Well, I think it kind of circles back to the beginning. The bad rule is that confidence is pride. But the truth is that were called to be confident and competent … in Christ. And that’s the difference. Because our culture talks about self-confidence all the time and one of, I think it’s Lisa Whittle talks about that, self-confidence is measurable, it’s limited, but when we tap into confidence in Christ, that’s limitless.

 

Cheri

So what’s the grit in all of this for you?

 

Amy

You know, it really takes grit for me to seek God about who I am and to stand in it, rather than to compare and to look to other people for the standards I should live by. Just to let God alone set those standards for me and also tell me who I am. The grit is still getting rid of comparison. Still.
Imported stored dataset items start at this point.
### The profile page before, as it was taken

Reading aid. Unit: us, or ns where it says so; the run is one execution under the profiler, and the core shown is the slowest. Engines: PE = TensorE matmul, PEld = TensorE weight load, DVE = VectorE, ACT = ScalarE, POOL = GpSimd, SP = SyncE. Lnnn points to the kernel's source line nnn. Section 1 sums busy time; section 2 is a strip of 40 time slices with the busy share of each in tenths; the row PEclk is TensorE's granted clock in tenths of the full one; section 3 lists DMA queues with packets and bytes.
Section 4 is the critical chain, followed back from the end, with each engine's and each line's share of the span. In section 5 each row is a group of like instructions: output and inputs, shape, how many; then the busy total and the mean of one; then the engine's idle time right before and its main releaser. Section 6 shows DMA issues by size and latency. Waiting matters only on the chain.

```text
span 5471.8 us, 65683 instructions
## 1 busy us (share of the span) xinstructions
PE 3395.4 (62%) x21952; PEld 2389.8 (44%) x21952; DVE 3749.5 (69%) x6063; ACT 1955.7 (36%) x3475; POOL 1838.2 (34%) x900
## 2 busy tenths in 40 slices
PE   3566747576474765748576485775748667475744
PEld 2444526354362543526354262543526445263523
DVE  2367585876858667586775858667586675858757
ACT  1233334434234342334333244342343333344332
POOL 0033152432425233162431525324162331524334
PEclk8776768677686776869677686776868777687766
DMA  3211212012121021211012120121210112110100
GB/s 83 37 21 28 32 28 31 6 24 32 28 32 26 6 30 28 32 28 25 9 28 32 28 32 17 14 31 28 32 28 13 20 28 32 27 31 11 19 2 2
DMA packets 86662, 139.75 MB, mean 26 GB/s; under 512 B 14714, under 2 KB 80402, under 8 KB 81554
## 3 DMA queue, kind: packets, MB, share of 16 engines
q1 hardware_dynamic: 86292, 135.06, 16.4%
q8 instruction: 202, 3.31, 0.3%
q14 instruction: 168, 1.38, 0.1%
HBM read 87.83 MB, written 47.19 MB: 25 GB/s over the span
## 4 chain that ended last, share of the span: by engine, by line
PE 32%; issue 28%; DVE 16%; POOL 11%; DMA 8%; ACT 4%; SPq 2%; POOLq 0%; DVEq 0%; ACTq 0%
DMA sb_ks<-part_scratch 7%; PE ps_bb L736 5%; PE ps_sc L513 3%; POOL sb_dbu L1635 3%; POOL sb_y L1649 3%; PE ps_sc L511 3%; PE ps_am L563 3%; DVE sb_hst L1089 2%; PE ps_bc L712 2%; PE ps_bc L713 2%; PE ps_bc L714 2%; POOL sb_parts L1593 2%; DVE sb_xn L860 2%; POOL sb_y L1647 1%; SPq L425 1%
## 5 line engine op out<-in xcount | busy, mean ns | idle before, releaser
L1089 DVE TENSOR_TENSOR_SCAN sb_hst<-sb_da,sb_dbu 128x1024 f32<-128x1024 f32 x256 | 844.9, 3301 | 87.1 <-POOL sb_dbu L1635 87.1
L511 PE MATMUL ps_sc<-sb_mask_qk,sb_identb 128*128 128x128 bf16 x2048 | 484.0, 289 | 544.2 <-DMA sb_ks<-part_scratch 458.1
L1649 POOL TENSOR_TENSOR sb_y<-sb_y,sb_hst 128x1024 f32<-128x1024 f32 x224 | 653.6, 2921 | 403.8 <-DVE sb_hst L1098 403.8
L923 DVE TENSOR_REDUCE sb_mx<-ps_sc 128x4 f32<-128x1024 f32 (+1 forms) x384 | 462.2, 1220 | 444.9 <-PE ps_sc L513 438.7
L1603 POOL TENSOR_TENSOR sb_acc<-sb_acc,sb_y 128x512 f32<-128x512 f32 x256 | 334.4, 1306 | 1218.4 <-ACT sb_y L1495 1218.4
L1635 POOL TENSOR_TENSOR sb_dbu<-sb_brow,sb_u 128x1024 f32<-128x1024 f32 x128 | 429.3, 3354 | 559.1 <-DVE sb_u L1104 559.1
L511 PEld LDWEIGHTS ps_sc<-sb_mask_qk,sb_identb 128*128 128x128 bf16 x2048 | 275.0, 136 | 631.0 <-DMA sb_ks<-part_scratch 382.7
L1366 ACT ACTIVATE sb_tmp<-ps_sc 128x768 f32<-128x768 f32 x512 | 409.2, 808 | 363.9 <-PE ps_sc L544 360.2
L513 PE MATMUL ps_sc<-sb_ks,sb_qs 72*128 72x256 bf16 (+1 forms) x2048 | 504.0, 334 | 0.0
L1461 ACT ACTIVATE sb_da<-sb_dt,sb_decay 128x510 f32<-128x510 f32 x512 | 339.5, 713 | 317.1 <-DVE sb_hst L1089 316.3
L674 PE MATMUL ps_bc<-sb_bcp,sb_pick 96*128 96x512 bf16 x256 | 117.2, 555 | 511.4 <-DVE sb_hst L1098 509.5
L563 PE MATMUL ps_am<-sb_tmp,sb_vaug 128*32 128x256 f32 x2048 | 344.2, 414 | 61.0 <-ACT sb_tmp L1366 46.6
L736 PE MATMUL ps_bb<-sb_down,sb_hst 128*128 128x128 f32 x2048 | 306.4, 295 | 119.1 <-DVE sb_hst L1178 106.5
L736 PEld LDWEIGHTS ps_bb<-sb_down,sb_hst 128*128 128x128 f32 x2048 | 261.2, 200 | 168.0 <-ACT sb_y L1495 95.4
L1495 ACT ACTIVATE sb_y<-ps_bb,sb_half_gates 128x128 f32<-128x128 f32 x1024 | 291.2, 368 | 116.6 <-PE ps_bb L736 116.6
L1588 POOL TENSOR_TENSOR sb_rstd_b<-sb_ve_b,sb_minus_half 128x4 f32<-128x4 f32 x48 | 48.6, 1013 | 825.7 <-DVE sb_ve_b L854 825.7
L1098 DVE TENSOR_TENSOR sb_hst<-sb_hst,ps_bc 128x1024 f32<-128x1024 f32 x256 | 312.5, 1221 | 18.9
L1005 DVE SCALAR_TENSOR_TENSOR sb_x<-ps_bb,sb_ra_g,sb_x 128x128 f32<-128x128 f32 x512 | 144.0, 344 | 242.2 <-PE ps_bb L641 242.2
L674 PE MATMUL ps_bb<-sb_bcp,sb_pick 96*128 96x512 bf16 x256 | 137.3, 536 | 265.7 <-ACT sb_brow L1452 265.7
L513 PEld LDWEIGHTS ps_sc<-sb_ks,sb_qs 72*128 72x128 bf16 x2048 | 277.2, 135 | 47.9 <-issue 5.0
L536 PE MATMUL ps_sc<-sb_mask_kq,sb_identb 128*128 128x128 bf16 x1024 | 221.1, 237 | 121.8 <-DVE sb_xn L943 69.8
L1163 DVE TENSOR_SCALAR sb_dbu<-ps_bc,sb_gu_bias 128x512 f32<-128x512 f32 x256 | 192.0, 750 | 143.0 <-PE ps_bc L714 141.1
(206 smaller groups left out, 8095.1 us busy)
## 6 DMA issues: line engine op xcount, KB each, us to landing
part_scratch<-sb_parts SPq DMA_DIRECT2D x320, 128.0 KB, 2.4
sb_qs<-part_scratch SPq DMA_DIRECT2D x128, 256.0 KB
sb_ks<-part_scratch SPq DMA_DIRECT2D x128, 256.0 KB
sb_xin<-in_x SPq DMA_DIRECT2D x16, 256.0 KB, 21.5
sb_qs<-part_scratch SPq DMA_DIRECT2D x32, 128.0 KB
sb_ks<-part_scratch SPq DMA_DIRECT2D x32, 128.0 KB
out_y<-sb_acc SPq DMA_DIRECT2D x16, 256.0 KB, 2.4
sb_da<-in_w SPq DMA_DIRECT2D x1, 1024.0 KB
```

Hopefully, I’m leveling up.

 

Cheri

Well, and you know, the grace for me ties right in with that. And I find myself saying, I’m fifty, I should know this by now. Or I’m fifty; I should have figured this out. I shouldn’t have to work this hard. I shouldn’t need this reminder. And it appears that as long as were on this planet, were gonna keep needing to relearn certain lessons. I’m the one being hard on myself. Condemnation is the voice of the enemy, not the voice of God. And that God is never the one saying that I’m more trouble than I’m worth. And he’s the one that demonstrated on the cross that I’m worth everything to him, and so, competence, confidence, grace, all of that goes together as we keep learning and relearning, even, these lessons as we move forward.

 

Amy

To our very last breath.

 

Cheri

Head on over to gritngracegirls.com/episode106.

 

Amy

There you’ll find this week’s transcript, our digging deeper download, the bible verse art, and a chance to win a giveaway of Make Your Move.

 

Cheri

Come join our Facebook page and group where we’ll continue this discussion of comparison and confidence. Just search on Facebook for Grit-n-Grace Girls and you’ll find us.

 

Amy

Join us next week when we’ll be talking to Sharon Hodde Miller, author of Free of Me.

 

Cheri

For today, grow your grit, embrace God’s grace, and when you run across a bad rule, you know what to do. Go right on ahead and…

 

Amy & Cheri

Break it!

 

Take-Away for Today:  Focus on who you are in Christ!